Talk about hacking the hackers. Cybercriminals with ties to the Russian government have been found to piggyback on hacking tools developed by Iranian threat groups to mount their own attacks against 35 countries.
The findings — based on a joint report by the US National Security Agency and the UK’s National Cyber Security Centre (NCSC) — reveal the focus of the activity was largely in the Middle East, where the targeting interests of both Advanced Persistent Threats (APTs) overlap.
Named Turla (aka Snake, Uroburos, Waterbug, or Venomous Bear), the state-backed APT is believed to have infiltrated spyware tools such as Neuron and Nautilus — both of which are believed to be the handiwork of Iranian hackers — to further its own aims without their knowledge.

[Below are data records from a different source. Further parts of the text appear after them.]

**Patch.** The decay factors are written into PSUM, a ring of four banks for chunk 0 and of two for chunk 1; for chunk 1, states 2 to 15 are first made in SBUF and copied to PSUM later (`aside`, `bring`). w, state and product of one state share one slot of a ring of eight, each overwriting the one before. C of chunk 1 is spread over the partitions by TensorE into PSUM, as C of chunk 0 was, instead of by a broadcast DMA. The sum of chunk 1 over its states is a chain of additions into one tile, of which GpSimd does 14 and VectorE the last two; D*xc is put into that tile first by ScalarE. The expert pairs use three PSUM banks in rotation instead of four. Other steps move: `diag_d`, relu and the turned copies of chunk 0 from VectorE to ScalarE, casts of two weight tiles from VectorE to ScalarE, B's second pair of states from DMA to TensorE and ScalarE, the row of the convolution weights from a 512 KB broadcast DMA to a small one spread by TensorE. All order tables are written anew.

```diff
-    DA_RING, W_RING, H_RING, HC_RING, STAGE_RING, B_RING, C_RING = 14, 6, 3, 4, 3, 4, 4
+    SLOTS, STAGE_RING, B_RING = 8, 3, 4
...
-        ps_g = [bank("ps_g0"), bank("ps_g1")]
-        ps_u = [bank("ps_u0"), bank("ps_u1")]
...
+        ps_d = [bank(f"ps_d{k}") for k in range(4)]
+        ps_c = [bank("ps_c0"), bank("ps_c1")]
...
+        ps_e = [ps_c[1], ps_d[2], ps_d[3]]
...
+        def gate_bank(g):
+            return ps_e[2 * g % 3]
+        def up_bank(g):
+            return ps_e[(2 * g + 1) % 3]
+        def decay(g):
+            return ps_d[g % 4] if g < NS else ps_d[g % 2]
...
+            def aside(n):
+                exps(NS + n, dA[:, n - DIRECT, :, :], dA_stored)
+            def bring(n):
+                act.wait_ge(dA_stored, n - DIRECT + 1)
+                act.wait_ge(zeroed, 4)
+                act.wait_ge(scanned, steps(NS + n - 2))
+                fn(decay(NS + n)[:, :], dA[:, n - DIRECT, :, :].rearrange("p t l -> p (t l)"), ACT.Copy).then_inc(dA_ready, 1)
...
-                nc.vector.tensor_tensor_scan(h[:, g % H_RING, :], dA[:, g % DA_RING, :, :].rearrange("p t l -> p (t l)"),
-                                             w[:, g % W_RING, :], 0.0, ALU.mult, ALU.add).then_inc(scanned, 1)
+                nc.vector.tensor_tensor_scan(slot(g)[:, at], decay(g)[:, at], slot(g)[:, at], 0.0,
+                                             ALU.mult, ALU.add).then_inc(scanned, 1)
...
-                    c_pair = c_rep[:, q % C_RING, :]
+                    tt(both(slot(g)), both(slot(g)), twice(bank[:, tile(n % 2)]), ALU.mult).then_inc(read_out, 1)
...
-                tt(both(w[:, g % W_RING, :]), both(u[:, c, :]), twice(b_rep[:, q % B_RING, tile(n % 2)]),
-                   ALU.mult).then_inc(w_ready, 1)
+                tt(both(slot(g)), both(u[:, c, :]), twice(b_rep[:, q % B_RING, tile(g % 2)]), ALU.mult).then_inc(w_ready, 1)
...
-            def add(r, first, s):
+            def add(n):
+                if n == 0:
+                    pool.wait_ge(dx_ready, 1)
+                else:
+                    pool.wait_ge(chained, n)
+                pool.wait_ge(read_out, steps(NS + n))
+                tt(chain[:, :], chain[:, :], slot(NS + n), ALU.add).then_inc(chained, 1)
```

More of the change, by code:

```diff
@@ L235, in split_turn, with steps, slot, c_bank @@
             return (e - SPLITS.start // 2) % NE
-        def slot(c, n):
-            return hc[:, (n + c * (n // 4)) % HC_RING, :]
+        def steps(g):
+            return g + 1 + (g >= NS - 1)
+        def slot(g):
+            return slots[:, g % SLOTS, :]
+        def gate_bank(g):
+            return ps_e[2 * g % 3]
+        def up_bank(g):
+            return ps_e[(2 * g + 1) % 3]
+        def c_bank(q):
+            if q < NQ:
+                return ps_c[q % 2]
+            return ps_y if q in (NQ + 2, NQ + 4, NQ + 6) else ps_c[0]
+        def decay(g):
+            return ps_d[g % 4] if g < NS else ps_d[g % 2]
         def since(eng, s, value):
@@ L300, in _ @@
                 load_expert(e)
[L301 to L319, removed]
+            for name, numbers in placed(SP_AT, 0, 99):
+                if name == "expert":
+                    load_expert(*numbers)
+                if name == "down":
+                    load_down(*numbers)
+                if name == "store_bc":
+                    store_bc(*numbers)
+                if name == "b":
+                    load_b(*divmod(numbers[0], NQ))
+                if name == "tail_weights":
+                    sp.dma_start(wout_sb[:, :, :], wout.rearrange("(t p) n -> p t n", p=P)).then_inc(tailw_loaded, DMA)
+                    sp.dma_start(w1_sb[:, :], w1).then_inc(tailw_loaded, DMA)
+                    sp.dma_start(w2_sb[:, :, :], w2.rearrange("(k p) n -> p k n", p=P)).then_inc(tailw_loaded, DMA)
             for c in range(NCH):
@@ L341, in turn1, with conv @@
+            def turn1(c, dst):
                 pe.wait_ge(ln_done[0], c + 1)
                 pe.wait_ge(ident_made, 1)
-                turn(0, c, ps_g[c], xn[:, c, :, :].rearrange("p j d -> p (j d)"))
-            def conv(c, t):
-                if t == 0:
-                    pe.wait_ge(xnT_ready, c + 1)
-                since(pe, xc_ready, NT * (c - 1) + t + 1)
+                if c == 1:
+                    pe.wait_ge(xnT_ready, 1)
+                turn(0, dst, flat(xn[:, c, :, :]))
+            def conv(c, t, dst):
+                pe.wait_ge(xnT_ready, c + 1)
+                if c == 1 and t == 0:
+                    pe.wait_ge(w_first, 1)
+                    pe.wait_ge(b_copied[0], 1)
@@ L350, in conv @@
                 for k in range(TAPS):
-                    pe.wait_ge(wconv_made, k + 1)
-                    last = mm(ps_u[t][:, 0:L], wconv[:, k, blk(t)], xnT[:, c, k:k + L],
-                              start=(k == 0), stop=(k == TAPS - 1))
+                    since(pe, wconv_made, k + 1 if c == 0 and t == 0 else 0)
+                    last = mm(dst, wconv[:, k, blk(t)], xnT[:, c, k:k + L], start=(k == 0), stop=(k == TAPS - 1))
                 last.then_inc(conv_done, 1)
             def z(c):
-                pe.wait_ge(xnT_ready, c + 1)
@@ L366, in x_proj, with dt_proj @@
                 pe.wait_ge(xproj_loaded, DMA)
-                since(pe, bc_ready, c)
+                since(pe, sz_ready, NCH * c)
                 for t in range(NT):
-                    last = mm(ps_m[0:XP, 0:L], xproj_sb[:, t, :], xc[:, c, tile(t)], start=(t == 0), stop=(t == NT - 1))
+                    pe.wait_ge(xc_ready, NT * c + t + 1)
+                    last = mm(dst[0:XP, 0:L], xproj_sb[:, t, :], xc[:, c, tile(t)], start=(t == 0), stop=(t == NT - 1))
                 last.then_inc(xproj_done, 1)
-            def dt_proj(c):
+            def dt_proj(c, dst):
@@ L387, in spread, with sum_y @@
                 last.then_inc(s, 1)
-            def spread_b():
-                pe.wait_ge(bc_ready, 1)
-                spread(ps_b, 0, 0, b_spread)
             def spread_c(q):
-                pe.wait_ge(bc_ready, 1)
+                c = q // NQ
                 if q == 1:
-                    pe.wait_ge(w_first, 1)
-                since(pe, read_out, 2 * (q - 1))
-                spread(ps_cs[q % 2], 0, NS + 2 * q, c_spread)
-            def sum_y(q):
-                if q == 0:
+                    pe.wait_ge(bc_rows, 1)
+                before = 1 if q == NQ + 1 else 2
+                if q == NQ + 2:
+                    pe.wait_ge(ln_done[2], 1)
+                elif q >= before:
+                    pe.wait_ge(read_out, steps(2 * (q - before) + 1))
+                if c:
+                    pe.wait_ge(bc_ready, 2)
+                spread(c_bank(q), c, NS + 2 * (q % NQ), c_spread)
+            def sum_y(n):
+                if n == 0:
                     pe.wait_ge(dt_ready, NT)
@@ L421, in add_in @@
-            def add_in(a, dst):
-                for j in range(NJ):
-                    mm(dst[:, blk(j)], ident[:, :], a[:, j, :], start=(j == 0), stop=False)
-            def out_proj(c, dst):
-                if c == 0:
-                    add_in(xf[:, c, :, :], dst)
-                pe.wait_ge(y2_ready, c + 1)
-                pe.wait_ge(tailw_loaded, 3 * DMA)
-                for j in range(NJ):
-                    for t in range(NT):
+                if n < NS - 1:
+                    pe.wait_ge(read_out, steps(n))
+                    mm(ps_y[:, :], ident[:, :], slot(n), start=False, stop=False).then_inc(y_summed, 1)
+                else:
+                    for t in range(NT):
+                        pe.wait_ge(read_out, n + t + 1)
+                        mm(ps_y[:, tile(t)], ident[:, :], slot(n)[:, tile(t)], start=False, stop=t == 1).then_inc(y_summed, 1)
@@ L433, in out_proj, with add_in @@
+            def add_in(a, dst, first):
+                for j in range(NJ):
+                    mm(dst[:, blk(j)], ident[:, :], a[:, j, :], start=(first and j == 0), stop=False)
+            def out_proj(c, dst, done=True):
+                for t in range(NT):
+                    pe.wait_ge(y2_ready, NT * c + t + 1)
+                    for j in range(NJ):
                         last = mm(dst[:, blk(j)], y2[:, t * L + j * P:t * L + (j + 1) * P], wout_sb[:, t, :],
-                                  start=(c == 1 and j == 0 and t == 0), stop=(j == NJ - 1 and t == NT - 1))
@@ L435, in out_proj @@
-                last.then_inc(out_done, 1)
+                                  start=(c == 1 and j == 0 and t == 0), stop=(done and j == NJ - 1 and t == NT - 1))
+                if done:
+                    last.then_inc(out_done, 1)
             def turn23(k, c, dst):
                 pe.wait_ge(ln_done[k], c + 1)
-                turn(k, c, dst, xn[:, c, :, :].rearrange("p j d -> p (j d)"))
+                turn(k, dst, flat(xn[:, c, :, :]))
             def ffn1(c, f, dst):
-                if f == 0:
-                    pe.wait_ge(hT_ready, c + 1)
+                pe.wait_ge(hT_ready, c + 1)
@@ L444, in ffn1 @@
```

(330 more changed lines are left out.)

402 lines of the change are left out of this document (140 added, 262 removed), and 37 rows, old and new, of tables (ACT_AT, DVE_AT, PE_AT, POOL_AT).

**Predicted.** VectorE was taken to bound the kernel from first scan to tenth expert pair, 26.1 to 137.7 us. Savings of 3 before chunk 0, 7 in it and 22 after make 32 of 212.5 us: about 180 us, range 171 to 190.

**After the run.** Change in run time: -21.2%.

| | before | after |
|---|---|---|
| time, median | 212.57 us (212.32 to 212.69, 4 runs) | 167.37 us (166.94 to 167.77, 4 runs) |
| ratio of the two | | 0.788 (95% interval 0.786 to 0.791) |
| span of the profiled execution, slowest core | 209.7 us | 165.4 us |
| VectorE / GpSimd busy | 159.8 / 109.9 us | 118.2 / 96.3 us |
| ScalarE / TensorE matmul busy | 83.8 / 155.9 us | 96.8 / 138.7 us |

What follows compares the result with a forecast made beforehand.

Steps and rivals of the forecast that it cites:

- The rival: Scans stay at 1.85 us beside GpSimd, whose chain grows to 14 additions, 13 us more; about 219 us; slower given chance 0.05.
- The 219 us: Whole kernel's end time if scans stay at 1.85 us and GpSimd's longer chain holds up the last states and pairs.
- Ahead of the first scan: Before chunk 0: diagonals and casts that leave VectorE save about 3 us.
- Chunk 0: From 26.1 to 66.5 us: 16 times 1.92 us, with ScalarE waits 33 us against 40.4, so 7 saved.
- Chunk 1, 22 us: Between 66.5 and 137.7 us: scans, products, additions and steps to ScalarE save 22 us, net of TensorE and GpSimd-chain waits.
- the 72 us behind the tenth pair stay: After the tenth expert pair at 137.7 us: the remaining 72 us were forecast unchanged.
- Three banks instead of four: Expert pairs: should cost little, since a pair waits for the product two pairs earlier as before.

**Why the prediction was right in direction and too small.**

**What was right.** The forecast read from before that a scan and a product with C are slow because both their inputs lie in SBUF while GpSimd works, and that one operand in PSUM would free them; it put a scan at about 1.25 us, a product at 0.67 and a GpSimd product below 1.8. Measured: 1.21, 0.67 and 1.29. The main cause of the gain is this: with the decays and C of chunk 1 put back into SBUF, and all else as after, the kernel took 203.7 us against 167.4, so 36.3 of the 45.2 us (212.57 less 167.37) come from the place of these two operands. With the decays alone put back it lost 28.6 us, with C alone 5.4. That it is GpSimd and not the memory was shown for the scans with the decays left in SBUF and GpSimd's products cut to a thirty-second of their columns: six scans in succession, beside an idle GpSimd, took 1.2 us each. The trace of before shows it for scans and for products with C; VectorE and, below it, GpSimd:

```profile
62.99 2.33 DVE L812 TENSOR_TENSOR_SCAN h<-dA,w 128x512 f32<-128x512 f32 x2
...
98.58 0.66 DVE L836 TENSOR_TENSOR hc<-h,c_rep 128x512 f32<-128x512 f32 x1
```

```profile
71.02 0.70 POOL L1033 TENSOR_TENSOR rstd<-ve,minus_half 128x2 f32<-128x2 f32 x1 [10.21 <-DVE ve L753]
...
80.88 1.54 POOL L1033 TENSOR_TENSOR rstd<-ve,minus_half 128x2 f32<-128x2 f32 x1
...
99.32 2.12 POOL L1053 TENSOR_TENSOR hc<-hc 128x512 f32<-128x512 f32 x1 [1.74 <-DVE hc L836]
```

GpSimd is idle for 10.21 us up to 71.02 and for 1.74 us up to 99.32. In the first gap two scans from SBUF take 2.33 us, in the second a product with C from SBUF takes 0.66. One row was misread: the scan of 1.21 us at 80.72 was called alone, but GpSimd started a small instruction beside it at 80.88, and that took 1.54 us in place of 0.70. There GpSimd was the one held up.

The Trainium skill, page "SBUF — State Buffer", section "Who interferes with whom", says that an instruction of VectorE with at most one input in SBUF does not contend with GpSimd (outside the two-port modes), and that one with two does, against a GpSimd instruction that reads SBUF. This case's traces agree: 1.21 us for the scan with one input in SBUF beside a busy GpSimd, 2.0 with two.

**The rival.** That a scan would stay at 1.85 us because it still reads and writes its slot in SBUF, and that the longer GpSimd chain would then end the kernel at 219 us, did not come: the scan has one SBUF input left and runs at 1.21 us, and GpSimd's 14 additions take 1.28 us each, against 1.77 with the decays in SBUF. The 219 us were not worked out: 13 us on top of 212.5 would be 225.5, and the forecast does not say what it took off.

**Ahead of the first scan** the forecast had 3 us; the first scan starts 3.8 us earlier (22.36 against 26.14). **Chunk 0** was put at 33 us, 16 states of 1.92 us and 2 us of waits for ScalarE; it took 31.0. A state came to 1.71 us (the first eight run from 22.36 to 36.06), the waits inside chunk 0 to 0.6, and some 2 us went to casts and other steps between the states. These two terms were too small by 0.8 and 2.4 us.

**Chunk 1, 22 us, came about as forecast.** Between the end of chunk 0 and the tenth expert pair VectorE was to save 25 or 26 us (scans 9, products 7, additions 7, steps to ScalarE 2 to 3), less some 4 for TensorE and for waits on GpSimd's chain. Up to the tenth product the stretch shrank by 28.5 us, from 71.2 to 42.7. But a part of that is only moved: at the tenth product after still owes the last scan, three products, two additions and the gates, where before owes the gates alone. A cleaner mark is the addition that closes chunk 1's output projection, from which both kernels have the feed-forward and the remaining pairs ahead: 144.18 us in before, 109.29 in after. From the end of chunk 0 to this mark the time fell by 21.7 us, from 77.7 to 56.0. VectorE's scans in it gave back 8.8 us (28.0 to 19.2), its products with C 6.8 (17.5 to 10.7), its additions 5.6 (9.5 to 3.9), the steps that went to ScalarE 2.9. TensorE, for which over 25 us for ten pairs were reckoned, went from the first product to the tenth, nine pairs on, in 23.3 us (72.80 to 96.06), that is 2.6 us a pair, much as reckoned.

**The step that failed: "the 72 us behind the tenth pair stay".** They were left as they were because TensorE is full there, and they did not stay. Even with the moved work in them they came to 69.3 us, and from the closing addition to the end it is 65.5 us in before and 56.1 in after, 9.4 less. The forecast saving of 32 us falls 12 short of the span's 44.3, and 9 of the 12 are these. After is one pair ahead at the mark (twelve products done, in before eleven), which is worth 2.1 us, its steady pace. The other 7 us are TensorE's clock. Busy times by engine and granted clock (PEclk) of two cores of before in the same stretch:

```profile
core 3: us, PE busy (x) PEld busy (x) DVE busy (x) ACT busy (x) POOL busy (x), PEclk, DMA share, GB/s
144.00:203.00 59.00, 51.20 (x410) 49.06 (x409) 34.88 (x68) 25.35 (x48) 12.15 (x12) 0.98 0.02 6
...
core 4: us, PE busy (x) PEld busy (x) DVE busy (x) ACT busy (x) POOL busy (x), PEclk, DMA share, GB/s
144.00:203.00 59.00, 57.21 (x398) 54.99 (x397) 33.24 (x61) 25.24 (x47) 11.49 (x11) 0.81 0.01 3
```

“Those behind Neuron or Nautilus were almost certainly not aware of, or complicit with, Turla’s use of their implants,” the NCSC said.
The report also confirms previous research from Symantec back in June, which found one of Turla’s attacks to involve the use of infrastructure belonging to Iranian espionage collective known as APT 34 (aka OilRig or Crambus).
The fact that an Iranian hacking group was itself hacked by another group to spy on other countries and target more victims demonstrates the evolving sophistication of cyberattacks, not to mention the digital subterfuge employed by hackers to hide their tracks.
Per the NCSC, Turla went on to use the Iranian operational infrastructure to deploy its own rootkit implants to gather information on victims, namely military establishments, government departments, scientific organisations, and universities.
Aside from exploiting the Command and Control (C2) servers of Iranian APTs to deploy their own tools to victims of interest, the Kremlin-linked group focused its efforts on siphoning data off OilRig using keyloggers.
“This access gave Turla unprecedented insight into the tactics, techniques and procedures (TTPs) of the Iranian APT, including lists of active victims and credentials for accessing their infrastructure, along with the code needed to build versions of tools such as Neuron for use entirely independently of Iranian C2 infrastructure,” the NCSC concluded.